The Garden Centre Magazine also produces a digital version, which customers can access through a QR code. The digital edition includes links that make it easier to contact an advertiser or move on to further information.

Nick does not see this replacing the printed magazine though, it simply gives customers another way to use it.

That is probably a more helpful way to think about the relationship between print and digital. They do not need to compete for the same role.

Someone might pick up the magazine while having a coffee at the garden centre, take it home and later scan a code to visit an advertiser’s website. Another person may have seen the business online before and then recognise it when they come across the advert in print.

The printed magazine provides a physical presence, a longer reading experience and a useful connection to the garden centre. The digital version provides convenience and an easier route to taking action.

Print and digital can support different parts of the same journey. The magazine may create the initial interest or recognition, while the digital version makes it easier for someone to find out more or take the next step.

Growing through relationships

The interview was ostensibly about the magazine, but it also revealed a lot about how Nick has chosen to run the business.

His father helped him get the company off the ground, several members of the team have been with him for 20 years, and The Garden Centre Magazine has developed long-standing relationships with garden centres, advertisers and Greenfingers Charity.

Nick described his approach by saying:

“For me, it’s all about the relationships rather than the big wins.”

There is a clear commercial logic behind that philosophy. The model only works when everyone involved continues to see value in it.
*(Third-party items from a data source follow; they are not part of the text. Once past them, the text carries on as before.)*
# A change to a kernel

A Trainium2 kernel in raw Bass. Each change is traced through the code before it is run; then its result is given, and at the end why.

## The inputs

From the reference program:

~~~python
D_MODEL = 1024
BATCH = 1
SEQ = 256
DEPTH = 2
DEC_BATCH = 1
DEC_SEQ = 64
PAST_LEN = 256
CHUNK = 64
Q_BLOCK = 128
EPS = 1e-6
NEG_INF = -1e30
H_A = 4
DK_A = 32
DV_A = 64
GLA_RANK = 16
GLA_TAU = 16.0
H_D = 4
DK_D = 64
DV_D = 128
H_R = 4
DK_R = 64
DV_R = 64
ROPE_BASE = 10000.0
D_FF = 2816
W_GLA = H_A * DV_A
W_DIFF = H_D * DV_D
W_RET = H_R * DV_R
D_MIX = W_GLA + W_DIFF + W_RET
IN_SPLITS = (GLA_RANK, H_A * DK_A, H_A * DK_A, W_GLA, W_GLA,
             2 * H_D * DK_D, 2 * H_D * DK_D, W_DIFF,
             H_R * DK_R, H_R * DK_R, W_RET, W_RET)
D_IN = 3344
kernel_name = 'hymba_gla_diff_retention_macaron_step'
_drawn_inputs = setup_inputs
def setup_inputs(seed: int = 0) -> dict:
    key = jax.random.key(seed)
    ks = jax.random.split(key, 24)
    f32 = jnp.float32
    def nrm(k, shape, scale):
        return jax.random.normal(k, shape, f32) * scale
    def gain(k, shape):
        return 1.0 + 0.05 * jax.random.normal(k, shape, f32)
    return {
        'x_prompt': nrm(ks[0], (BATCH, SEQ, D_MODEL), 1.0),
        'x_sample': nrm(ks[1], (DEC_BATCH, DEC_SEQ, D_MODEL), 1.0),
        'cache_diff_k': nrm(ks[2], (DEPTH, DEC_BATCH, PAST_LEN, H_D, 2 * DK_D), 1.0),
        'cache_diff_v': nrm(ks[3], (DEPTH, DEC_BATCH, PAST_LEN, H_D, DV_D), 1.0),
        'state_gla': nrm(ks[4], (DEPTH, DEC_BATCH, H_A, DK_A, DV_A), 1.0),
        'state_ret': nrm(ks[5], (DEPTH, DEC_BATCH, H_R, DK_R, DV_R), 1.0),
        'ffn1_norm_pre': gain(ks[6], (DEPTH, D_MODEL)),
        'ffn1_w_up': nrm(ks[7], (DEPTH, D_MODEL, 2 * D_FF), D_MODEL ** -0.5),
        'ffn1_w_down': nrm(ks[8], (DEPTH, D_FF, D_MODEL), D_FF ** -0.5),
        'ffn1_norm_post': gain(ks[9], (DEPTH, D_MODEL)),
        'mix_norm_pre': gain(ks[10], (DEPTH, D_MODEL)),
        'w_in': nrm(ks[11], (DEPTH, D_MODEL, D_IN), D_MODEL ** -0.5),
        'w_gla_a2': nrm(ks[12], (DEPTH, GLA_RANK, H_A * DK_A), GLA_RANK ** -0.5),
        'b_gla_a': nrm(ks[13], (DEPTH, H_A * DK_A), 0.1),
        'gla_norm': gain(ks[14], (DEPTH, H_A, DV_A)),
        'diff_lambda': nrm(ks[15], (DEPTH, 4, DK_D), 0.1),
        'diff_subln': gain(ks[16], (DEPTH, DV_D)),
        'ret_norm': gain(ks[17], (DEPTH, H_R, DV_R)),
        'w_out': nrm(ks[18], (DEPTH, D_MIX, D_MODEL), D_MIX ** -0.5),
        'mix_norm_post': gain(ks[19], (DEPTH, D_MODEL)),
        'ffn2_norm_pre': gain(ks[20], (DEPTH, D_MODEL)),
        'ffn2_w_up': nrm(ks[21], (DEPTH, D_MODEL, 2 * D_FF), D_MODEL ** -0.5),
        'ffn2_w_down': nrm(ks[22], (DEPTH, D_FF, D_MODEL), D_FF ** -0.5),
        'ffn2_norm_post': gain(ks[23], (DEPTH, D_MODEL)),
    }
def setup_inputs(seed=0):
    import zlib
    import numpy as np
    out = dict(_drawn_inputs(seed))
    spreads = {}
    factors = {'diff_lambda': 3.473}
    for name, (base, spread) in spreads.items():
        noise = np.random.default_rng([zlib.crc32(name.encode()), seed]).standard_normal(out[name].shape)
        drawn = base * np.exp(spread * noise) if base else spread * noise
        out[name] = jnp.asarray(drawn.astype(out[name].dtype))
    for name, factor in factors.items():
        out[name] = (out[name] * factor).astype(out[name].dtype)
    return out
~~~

The garden centre needs to feel that the magazine represents the business well and gives customers something worthwhile. Advertisers need to believe they are reaching the right audience. Readers need content that justifies picking it up and taking it home.

If the balance shifts too far towards any one of those groups, the magazine becomes less useful to the others.

Nick talked about wanting the company to grow naturally, rather than constantly pushing for bigger numbers. After more than two decades in business, a loyal team and advertising clients that return year after year, that focus on relationships appears to have served it well.

Print still has a place in garden retail, but not simply because some customers prefer holding a magazine to looking at a screen.

It works when it fits the audience, adds something to the customer experience and contains enough useful material for the customer to justify taking it home.

Digital offers immediacy, convenience and far more data. Print can offer time, context and a different sort of presence.

The best choice is rarely about following the latest fashion or defending an older channel out of habit. It comes down to understanding the people you want to reach, the situation in which you are reaching them and what will give them a genuine reason to pay attention.